#### WORK ITEM:
Report each line from the records where the string "DVEq" turns up.
________________________
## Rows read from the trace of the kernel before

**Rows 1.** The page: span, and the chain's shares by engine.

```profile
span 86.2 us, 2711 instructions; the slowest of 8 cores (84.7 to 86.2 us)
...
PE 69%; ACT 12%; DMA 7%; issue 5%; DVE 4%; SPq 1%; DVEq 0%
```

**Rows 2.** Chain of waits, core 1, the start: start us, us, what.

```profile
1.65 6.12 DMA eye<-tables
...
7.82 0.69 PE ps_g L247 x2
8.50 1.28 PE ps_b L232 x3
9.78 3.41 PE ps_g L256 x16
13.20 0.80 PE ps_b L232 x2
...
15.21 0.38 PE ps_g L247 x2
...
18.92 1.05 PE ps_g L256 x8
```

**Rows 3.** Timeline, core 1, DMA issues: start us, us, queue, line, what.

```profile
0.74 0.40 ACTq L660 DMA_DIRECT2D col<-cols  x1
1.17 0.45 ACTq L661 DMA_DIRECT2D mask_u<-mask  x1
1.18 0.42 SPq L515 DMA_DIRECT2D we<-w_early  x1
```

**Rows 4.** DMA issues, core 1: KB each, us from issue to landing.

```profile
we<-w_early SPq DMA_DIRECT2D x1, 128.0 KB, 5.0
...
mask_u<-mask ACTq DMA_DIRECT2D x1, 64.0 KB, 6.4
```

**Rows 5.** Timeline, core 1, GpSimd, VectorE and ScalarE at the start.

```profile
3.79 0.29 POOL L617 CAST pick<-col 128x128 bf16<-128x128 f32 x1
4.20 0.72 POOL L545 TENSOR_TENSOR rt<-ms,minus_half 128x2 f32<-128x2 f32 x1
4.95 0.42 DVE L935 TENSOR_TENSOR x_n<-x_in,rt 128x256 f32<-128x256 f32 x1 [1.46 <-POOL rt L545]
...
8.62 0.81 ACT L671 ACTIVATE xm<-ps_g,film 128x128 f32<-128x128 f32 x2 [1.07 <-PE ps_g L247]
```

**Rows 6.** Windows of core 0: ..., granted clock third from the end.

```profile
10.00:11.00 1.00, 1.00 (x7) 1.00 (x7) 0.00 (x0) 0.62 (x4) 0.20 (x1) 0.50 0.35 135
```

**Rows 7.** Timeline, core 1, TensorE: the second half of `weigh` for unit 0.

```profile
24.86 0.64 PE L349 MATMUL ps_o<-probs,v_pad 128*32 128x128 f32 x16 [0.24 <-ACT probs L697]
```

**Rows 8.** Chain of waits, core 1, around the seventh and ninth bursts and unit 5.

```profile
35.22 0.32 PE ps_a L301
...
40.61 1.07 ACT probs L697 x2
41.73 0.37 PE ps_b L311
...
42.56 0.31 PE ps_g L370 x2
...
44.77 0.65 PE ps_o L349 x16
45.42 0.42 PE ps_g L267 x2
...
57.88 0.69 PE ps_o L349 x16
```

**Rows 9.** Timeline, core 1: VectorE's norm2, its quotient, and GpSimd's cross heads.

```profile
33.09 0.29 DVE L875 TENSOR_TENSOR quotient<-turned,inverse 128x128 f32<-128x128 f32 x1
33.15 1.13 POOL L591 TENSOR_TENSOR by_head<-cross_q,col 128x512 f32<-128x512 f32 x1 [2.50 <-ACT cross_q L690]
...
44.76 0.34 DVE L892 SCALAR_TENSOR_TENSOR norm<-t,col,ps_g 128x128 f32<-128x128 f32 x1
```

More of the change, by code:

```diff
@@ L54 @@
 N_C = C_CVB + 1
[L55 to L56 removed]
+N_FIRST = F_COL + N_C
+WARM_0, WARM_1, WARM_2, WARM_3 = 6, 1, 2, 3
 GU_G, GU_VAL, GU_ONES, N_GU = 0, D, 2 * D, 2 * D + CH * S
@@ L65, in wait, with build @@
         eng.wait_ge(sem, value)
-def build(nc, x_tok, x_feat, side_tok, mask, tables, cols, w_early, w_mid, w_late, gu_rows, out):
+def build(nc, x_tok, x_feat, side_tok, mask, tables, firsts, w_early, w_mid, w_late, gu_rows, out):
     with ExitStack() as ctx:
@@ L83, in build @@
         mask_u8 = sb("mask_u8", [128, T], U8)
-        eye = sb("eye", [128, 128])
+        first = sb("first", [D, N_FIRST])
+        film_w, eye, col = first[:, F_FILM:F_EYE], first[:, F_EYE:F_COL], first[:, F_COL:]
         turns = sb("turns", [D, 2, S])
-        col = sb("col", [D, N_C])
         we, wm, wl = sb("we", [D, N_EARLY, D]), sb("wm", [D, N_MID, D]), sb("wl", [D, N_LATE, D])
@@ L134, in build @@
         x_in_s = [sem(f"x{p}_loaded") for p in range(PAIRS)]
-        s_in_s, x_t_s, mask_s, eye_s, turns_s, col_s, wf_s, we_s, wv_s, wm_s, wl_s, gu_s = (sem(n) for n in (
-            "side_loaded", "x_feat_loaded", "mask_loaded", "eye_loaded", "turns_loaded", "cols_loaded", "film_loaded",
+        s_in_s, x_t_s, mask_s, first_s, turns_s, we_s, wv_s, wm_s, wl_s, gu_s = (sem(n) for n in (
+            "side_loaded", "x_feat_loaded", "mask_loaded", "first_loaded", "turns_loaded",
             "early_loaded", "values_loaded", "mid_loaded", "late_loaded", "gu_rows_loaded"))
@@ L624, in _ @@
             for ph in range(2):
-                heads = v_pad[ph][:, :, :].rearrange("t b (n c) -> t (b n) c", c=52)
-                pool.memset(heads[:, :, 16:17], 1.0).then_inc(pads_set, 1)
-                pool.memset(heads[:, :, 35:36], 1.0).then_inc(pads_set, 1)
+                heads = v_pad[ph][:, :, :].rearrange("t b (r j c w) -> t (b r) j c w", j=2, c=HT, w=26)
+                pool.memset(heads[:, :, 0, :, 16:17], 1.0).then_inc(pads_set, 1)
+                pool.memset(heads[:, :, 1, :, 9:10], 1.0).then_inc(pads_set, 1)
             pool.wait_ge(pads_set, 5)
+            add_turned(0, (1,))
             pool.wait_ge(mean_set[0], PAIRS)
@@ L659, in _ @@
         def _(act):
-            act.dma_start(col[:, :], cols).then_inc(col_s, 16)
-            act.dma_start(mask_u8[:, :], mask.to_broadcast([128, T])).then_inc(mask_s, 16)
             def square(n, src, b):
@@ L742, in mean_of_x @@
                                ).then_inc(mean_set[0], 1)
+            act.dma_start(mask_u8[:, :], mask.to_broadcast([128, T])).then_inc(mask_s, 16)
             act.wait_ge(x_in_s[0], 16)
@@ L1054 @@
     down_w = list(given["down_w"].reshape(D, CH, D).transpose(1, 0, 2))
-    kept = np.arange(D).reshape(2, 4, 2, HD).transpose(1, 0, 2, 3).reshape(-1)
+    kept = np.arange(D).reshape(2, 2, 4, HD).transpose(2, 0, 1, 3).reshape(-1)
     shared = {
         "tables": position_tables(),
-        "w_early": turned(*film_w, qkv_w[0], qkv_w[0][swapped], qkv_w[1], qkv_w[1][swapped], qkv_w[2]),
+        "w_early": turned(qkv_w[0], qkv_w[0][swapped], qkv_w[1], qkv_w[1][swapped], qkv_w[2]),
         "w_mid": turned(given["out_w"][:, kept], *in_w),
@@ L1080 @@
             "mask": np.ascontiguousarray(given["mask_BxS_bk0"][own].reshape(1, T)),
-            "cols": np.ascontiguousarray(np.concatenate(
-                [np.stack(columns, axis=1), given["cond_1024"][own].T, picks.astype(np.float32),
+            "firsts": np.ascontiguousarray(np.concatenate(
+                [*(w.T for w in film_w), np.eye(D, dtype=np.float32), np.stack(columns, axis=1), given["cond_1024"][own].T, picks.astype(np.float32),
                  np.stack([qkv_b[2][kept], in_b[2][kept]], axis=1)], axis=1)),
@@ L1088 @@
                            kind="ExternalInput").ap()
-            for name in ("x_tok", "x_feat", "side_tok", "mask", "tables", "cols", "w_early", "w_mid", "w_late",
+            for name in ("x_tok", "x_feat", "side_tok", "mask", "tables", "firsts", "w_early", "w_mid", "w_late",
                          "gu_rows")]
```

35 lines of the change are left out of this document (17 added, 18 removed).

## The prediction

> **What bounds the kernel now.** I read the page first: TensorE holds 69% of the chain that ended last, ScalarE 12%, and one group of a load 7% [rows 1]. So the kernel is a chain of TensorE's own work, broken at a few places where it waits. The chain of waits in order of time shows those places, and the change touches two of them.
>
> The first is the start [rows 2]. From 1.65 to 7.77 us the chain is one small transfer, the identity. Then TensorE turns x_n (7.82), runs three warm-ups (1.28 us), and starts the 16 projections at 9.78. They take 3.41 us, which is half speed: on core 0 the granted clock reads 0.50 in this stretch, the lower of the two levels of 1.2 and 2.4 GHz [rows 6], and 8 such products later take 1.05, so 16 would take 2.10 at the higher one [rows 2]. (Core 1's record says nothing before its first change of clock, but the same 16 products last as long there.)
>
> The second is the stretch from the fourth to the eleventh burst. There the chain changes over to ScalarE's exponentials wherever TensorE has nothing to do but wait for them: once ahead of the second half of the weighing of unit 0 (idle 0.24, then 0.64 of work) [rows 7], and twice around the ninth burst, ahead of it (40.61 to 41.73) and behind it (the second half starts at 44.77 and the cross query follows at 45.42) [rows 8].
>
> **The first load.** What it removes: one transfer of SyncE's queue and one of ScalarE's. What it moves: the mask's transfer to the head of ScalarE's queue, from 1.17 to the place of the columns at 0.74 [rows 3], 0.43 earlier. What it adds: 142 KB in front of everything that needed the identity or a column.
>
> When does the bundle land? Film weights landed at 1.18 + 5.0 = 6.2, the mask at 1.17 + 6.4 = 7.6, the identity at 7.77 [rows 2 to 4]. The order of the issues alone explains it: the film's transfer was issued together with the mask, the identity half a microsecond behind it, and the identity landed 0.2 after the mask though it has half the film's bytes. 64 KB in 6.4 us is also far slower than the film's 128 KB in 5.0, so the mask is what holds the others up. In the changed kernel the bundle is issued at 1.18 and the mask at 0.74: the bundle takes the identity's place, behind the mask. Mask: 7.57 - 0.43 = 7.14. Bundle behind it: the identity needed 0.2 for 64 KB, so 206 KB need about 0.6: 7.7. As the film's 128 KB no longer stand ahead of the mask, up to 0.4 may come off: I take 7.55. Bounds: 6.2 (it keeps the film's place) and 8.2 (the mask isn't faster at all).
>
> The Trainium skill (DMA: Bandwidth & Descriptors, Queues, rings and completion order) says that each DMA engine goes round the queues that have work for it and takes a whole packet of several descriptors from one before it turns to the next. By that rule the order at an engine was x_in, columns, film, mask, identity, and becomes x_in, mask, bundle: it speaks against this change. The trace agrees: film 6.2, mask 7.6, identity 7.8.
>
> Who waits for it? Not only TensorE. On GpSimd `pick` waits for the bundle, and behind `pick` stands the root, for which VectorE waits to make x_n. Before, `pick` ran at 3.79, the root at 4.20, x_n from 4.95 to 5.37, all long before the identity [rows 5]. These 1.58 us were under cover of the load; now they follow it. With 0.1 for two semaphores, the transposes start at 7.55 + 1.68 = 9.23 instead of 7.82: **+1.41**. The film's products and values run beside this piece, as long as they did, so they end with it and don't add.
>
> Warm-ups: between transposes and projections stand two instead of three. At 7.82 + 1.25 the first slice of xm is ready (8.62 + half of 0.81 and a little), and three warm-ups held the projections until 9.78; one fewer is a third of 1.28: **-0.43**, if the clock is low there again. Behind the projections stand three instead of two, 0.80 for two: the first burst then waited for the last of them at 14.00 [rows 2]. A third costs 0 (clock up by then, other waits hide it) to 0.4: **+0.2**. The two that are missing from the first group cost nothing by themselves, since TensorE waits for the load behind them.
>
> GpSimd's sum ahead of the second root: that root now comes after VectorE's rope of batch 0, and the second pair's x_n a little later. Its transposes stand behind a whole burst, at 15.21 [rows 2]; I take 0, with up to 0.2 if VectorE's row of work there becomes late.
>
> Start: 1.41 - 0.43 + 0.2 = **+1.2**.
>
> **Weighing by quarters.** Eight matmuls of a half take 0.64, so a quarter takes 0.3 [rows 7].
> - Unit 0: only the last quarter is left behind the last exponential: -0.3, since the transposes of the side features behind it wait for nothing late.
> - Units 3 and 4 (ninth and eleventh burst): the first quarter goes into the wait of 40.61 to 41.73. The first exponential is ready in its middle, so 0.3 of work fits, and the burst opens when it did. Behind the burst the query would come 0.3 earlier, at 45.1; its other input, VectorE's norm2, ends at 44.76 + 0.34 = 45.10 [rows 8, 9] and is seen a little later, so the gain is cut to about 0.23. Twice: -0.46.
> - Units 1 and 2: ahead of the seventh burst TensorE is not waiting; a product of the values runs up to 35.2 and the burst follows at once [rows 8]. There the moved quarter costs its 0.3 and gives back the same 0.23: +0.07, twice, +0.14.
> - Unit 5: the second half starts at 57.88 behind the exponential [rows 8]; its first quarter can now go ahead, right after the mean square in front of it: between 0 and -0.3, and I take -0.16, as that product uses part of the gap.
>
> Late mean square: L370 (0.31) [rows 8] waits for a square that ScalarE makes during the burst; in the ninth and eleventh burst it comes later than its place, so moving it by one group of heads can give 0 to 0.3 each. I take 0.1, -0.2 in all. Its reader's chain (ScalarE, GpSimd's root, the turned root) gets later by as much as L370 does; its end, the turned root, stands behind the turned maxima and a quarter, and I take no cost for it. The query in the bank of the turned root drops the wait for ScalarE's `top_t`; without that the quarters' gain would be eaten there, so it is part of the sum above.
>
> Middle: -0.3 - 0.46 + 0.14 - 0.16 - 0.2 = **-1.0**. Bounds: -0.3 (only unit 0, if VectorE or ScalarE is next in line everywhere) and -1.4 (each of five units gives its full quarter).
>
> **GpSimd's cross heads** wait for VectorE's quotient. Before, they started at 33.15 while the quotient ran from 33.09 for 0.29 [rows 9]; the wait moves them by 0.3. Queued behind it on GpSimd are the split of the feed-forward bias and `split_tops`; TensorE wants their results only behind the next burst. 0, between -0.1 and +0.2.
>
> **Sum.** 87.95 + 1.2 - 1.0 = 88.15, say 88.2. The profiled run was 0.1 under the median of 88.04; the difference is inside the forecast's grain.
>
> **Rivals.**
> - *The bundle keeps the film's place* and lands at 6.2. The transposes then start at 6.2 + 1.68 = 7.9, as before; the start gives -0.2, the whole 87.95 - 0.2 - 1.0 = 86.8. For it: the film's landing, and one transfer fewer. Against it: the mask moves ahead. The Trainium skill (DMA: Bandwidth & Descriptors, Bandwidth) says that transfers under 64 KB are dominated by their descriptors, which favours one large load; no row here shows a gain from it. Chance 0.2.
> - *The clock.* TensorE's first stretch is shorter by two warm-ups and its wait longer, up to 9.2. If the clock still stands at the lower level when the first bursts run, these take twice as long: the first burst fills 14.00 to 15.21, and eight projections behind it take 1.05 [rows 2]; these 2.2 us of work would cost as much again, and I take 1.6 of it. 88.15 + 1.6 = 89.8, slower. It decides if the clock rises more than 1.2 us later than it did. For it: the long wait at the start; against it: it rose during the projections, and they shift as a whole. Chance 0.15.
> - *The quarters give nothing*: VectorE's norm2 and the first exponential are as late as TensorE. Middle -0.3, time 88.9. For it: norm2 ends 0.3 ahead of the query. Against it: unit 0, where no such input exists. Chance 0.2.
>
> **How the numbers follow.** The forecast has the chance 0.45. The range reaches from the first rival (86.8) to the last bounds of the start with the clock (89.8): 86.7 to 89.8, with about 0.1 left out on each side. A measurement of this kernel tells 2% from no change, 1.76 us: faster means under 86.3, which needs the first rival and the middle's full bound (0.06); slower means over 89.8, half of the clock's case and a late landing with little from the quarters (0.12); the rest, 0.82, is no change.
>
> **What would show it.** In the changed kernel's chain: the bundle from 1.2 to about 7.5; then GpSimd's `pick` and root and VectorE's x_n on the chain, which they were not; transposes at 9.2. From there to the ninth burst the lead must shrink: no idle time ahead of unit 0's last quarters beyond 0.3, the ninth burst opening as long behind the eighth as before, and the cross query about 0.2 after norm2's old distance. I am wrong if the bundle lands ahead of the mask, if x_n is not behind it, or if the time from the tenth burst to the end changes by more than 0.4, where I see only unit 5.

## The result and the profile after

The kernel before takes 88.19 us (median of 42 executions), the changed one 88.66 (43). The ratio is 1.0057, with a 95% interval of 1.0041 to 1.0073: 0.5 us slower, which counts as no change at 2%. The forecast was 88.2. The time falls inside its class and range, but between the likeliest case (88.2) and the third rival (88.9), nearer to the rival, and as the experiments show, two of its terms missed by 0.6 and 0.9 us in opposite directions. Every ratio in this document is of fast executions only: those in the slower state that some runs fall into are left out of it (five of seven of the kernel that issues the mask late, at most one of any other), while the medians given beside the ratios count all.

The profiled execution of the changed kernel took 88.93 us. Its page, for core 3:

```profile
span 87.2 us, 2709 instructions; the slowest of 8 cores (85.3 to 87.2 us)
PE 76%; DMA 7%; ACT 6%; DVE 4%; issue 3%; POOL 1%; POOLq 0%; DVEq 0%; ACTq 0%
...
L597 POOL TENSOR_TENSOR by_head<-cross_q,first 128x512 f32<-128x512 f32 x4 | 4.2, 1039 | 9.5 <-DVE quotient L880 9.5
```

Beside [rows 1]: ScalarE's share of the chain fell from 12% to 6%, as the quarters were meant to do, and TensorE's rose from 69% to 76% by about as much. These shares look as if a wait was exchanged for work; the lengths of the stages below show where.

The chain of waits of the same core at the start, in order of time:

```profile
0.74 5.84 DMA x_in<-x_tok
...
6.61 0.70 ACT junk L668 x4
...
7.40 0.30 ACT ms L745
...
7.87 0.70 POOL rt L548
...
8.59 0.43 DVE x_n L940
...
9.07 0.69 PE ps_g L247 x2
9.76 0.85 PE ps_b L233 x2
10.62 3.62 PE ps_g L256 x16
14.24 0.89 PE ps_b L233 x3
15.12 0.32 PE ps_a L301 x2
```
________________________
#### RESPONSE AREA:
PE 69%; ACT 12%; DMA 7%; issue 5%; DVE 4%; SPq 1%; DVEq 0%
PE 76%; DMA 7%; ACT 6%; DVE 4%; issue 3%; POOL 1%; POOLq 0%; DVEq 0%; ACTq 0%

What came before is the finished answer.